1. A light-emitting diode comprising:

a light-emitting chip;

a base on which the light-emitting chip is mounted and that is provided with a reflector cup that reflects frontward light radiated from the light-emitting chip; and

a reflective member that reflects sideward both light traveling frontward directly from the light-emitting chip and light traveling frontward after being reflected from the reflector cup,

wherein the reflective member contains a fluorescent substance at least in a superficial portion thereof.

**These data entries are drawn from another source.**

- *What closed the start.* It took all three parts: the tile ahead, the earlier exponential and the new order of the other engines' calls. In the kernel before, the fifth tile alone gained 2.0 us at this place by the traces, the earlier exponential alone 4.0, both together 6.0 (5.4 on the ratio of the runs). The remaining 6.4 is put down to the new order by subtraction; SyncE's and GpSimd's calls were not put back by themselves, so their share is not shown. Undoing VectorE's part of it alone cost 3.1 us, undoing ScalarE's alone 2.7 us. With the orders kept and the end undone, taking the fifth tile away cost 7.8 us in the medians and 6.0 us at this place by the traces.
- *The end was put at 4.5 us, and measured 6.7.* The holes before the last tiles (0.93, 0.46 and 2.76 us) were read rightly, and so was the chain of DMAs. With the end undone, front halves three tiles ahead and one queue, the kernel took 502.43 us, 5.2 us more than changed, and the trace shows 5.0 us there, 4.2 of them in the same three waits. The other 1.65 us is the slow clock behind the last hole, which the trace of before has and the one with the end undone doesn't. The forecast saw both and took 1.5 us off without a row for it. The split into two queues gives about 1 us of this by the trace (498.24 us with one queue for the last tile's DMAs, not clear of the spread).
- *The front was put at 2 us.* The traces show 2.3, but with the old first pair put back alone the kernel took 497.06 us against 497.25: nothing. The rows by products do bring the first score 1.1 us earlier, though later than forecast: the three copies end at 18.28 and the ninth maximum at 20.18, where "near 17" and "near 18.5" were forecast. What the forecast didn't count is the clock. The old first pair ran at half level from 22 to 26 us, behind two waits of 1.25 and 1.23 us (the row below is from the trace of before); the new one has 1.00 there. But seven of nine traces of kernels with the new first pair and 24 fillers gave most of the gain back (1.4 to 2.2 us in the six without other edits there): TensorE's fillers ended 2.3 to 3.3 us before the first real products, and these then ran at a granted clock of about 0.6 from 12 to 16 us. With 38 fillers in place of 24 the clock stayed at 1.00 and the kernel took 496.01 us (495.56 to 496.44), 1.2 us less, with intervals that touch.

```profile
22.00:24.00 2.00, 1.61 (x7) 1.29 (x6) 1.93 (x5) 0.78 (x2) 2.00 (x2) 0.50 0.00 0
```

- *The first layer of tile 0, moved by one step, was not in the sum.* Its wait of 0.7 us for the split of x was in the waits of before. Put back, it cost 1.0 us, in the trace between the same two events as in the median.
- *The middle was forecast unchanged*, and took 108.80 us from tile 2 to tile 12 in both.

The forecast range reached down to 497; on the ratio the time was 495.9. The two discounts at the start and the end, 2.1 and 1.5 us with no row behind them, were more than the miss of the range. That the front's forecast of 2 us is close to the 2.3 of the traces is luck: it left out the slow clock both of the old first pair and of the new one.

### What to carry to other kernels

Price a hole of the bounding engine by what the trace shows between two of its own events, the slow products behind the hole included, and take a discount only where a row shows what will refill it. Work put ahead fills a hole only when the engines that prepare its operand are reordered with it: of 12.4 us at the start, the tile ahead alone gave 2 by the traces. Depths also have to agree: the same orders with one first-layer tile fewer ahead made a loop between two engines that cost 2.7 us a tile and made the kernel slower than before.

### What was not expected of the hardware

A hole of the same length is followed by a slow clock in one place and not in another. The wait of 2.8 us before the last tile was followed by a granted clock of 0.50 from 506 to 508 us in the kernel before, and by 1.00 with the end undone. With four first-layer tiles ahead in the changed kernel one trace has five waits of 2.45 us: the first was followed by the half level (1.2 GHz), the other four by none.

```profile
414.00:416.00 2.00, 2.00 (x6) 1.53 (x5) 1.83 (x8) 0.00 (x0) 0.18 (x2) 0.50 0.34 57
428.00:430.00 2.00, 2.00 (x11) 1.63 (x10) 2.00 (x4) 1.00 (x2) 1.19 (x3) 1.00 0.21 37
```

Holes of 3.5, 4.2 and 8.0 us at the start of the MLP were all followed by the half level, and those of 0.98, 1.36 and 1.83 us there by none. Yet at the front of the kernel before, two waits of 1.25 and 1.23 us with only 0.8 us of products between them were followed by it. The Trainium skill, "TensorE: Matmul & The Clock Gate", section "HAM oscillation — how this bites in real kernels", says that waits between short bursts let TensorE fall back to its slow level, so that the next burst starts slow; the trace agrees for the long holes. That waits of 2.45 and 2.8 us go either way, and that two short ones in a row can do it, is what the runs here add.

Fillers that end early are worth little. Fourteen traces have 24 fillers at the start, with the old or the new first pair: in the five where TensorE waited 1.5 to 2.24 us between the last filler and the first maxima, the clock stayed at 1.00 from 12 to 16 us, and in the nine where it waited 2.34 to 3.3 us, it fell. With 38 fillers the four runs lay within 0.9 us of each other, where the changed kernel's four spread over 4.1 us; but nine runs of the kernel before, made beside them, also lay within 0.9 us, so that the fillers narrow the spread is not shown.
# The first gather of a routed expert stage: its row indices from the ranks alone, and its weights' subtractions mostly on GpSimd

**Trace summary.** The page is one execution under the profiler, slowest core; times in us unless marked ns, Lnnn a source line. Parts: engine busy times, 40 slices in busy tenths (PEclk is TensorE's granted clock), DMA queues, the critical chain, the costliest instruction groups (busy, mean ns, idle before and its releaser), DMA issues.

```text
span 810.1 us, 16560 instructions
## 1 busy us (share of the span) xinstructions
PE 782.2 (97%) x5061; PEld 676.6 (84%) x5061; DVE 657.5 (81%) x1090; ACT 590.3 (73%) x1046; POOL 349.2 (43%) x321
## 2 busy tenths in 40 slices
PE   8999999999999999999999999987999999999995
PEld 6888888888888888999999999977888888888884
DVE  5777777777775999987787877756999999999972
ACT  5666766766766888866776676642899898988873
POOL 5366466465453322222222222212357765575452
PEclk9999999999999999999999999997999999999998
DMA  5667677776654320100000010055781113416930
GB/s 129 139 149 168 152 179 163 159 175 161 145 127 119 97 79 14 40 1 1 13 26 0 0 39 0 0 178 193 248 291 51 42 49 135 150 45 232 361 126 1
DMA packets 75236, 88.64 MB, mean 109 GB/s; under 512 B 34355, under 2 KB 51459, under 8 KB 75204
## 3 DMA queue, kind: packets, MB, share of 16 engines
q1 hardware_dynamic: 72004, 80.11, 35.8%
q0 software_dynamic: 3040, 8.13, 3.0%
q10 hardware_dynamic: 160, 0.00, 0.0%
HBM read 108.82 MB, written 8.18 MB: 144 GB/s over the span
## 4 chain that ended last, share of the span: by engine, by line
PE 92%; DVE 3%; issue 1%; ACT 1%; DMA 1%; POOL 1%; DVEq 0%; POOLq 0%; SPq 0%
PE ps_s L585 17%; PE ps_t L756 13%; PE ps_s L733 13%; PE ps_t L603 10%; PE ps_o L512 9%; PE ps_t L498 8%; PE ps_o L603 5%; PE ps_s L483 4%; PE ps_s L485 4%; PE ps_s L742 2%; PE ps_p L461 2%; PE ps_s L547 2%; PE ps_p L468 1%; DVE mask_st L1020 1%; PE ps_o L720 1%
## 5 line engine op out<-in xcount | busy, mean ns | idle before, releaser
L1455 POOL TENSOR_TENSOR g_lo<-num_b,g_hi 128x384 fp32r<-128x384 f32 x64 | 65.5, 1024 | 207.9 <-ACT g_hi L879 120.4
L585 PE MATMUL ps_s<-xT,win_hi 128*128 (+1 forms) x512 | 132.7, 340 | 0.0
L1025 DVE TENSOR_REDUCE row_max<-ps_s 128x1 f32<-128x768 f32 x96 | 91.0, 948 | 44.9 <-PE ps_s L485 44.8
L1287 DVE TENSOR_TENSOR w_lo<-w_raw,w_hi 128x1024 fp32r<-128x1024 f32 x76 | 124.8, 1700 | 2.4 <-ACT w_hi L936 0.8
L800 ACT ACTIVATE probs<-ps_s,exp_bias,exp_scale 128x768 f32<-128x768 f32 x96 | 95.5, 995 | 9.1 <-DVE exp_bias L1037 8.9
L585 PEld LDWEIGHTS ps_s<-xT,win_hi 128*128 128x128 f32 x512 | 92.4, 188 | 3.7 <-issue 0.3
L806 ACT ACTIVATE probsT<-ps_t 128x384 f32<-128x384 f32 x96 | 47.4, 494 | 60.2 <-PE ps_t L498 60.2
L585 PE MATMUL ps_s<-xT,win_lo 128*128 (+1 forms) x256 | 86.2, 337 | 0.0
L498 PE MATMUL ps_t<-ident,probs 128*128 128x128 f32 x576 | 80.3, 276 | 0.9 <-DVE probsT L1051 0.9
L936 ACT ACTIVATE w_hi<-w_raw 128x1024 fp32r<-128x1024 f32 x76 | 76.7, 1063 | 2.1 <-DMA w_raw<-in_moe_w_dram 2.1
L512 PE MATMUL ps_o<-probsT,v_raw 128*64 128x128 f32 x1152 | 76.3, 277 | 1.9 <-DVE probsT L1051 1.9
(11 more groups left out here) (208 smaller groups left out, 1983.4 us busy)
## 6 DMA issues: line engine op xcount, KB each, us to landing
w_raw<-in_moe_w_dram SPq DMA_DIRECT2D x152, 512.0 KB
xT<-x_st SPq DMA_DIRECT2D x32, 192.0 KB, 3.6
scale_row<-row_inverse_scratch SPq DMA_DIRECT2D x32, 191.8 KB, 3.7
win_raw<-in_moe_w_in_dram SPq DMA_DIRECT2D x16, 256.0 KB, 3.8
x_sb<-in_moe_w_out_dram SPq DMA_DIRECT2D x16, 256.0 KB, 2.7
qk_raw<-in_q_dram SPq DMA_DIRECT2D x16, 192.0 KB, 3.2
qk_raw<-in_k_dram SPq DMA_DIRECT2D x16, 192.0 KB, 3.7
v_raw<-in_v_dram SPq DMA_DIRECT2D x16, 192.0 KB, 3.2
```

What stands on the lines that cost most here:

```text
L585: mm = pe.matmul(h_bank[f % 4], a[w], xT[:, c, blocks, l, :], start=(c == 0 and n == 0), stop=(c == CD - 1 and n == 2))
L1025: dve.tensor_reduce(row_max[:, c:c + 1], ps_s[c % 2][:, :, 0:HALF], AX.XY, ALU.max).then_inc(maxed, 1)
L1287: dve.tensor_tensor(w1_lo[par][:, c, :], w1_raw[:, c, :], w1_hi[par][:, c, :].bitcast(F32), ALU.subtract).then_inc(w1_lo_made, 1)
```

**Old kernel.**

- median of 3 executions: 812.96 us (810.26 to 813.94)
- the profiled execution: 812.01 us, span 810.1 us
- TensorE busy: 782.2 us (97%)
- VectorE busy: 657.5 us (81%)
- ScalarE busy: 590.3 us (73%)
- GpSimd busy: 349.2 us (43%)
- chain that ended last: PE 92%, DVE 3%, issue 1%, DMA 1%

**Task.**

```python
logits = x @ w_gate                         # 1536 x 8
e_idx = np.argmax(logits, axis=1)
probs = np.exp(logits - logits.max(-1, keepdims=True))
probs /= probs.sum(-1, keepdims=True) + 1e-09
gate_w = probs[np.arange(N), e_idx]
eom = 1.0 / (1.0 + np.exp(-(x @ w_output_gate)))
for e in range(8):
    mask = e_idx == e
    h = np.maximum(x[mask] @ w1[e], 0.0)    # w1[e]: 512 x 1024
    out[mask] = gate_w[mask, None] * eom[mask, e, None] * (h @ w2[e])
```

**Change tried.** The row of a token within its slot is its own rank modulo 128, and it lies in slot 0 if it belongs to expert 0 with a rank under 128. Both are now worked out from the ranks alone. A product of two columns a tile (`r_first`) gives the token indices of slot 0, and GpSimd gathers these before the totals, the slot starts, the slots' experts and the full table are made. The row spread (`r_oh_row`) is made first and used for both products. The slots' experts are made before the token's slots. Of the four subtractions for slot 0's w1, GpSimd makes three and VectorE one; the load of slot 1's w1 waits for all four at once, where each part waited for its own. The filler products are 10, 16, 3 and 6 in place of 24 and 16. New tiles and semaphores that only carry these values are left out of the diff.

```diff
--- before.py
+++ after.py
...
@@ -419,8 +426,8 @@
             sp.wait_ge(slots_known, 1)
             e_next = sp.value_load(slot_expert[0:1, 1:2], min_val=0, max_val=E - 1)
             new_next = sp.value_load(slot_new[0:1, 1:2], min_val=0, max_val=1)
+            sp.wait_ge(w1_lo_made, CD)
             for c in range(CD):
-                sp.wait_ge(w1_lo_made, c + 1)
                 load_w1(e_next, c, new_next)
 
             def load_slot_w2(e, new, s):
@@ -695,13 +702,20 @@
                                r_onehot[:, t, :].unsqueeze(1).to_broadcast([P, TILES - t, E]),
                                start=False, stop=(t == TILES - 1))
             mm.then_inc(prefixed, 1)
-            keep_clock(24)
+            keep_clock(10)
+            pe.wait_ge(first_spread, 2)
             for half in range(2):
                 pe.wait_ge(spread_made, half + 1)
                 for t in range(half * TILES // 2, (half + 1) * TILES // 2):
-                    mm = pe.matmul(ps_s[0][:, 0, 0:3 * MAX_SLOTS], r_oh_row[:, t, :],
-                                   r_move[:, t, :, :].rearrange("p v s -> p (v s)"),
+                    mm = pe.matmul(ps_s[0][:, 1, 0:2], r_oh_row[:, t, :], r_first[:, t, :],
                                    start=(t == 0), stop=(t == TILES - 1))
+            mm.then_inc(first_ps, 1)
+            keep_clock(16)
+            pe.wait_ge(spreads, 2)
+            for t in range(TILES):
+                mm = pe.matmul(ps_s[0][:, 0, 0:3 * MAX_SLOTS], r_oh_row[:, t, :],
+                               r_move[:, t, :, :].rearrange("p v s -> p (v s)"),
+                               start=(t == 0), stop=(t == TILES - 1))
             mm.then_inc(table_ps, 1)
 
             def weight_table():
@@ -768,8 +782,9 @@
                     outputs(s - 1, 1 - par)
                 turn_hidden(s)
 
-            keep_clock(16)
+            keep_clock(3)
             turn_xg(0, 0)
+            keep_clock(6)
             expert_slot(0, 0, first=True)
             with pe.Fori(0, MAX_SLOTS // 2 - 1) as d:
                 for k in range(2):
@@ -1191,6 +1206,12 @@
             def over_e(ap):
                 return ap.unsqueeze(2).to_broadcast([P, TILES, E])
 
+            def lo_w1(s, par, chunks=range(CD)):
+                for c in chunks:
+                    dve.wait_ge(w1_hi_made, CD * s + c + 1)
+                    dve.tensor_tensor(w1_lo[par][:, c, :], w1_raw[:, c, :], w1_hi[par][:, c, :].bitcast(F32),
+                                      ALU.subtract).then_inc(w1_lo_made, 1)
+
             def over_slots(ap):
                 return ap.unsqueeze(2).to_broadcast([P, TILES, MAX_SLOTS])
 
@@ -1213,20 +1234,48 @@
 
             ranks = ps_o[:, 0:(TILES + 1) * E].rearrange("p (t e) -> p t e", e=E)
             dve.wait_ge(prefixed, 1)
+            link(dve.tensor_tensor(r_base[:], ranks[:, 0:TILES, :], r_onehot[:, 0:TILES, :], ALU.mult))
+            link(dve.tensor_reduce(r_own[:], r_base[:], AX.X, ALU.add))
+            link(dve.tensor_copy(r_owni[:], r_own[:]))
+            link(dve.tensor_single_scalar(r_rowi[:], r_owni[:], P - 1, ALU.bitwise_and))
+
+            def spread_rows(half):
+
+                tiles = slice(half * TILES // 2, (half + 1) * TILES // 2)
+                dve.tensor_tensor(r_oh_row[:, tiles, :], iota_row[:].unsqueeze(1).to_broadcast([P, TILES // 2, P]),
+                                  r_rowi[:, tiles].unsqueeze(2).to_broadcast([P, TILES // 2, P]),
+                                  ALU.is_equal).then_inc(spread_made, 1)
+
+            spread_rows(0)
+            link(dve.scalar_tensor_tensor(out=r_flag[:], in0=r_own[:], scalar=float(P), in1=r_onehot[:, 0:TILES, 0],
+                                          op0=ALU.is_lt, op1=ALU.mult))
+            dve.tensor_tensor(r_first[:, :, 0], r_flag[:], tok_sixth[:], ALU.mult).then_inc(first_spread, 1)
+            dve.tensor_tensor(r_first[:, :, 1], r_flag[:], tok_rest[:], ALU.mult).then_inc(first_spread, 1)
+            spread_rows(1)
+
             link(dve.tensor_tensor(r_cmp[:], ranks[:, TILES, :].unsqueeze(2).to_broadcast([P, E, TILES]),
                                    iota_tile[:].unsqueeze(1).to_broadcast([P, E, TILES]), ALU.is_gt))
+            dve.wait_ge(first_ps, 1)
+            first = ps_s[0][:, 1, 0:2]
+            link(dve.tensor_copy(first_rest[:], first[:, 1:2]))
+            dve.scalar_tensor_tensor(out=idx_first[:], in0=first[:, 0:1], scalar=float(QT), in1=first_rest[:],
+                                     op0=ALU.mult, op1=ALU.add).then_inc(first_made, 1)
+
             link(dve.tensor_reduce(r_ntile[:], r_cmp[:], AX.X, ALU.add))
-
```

2. A light-emitting diode as claimed in claim 1, further comprising:

a translucent resin in which the light-emitting chip and the base are sealed and of which an end surface opposing the reflector cup is formed into a conical concave surface,

wherein the reflective member is provided on said end surface of the translucent resin.

3. A light-emitting diode as claimed in claim 1,

wherein the light-emitting chip radiates blue light, and

the fluorescent substance is a YAG (yttrium-aluminum-garnet)-based fluorescent substance.